[Opening Input section]

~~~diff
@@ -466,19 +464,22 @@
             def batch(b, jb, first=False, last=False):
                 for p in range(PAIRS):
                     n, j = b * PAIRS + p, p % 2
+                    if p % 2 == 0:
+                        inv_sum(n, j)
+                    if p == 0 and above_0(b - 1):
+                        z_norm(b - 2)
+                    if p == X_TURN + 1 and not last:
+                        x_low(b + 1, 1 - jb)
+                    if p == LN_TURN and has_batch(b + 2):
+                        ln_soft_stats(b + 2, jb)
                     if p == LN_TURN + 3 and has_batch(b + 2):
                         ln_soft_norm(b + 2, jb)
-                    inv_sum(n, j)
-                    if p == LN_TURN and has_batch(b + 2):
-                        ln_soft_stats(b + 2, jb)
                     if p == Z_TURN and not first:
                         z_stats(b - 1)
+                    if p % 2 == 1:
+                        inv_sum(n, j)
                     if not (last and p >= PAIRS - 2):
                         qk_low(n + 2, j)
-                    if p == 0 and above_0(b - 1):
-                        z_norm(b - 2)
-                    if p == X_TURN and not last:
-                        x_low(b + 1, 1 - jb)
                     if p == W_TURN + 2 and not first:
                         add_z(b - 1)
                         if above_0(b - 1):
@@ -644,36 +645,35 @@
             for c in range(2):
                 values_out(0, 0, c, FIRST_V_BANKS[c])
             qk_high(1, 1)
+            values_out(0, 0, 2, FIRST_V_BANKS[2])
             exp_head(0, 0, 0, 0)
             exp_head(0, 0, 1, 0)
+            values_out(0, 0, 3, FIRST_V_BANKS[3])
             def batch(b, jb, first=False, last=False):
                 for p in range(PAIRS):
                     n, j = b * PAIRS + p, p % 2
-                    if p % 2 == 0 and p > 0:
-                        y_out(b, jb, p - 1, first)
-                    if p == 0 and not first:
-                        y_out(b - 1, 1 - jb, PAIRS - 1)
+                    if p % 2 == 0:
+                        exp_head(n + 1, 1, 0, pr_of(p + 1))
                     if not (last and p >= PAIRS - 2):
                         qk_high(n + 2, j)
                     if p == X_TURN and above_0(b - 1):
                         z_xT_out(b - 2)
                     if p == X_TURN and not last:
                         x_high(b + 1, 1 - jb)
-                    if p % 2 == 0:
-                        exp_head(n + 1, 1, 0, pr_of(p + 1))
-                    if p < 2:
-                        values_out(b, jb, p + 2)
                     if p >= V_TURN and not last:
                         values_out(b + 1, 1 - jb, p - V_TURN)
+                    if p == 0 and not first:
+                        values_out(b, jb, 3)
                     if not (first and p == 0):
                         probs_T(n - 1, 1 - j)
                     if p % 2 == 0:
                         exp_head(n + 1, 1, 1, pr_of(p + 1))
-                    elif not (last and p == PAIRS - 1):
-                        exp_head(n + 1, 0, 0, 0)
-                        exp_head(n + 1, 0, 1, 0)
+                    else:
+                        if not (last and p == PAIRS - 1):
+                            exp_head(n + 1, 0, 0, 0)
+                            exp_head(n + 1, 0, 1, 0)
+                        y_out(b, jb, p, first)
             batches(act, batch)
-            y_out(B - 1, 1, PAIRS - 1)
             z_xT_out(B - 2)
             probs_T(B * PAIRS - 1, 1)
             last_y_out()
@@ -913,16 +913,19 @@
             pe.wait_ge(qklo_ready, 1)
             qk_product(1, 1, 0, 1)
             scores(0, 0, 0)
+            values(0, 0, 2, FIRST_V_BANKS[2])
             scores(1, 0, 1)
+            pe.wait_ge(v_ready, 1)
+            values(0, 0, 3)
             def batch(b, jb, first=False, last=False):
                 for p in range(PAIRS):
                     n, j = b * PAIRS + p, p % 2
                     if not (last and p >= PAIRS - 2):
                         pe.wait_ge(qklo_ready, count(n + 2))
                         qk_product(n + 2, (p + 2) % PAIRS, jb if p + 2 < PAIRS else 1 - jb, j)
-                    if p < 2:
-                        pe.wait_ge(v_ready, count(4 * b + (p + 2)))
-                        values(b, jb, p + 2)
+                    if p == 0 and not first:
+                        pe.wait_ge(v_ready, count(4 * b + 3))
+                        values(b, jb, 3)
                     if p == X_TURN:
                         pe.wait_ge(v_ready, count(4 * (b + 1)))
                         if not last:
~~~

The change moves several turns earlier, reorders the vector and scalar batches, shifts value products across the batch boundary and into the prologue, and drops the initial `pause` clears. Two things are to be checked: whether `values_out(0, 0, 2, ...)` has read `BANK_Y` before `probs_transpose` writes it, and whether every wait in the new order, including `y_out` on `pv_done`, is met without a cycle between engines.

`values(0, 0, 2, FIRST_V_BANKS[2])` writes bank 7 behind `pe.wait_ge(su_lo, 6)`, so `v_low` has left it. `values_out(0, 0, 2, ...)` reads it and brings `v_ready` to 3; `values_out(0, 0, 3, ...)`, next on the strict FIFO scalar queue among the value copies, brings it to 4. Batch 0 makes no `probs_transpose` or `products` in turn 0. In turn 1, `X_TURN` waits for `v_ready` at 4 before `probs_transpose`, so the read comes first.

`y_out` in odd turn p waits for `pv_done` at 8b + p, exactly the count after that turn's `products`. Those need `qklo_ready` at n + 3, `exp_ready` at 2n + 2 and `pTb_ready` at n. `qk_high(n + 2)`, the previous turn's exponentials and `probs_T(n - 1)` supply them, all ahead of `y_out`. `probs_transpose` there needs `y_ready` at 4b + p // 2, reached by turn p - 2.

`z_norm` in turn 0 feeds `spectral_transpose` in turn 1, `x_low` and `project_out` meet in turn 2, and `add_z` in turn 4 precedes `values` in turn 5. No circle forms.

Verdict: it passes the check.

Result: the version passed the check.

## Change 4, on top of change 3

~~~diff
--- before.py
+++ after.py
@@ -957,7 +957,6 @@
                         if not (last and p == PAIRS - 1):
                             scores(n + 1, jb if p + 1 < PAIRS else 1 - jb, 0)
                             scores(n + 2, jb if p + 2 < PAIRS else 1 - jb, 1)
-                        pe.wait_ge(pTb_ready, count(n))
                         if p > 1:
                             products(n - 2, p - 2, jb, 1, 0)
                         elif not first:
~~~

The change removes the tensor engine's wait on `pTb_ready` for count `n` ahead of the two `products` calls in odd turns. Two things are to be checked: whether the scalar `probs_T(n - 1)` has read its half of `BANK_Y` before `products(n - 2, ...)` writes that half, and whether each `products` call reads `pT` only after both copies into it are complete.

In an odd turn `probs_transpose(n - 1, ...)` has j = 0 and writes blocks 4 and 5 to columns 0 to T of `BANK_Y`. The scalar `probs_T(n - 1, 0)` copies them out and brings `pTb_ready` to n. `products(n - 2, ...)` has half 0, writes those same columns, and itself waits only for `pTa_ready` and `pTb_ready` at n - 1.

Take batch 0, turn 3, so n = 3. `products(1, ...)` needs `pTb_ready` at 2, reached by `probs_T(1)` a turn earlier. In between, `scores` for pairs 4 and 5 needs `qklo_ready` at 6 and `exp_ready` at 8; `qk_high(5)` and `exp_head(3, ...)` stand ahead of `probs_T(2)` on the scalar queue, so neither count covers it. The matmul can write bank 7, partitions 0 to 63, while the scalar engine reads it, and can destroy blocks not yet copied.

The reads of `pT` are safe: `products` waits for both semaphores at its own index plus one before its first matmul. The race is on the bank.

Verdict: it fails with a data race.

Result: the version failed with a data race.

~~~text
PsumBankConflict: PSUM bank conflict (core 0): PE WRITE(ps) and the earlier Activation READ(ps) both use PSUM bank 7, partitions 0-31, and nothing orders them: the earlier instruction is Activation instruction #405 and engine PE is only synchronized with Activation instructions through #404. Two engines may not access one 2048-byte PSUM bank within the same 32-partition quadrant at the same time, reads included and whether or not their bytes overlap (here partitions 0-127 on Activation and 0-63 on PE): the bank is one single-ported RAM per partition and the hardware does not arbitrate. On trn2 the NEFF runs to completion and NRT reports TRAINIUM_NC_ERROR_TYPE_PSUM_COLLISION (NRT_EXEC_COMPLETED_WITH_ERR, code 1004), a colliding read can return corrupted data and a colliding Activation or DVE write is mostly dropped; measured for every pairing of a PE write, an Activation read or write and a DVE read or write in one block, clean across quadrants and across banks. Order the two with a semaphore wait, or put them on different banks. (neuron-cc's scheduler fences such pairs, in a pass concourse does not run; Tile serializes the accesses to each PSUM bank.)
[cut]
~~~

[Closing Input section]

• **Task brief**: Of the entries above, repeat exactly the lines from the line with "read comes first." through the line with "Verdict: it passes the check.", both of them included.

• **The answer**:
`values(0, 0, 2, FIRST_V_BANKS[2])` writes bank 7 behind `pe.wait_ge(su_lo, 6)`, so `v_low` has left it. `values_out(0, 0, 2, ...)` reads it and brings `v_ready` to 3; `values_out(0, 0, 3, ...)`, next on the strict FIFO scalar queue among the value copies, brings it to 4. Batch 0 makes no `probs_transpose` or `products` in turn 0. In turn 1, `X_TURN` waits for `v_ready` at 4 before `probs_transpose`, so the read comes first.

`y_out` in odd turn p waits for `pv_done` at 8b + p, exactly the count after that turn's `products`. Those need `qklo_ready` at n + 3, `exp_ready` at 2n + 2 and `pTb_ready` at n. `qk_high(n + 2)`, the previous turn's exponentials and `probs_T(n - 1)` supply them, all ahead of `y_out`. `probs_transpose` there needs `y_ready` at 4b + p // 2, reached by turn p - 2.

`z_norm` in turn 0 feeds `spectral_transpose` in turn 1, `x_low` and `project_out` meet in turn 2, and `add_z` in turn 4 precedes `values` in turn 5. No circle forms.

Verdict: it passes the check.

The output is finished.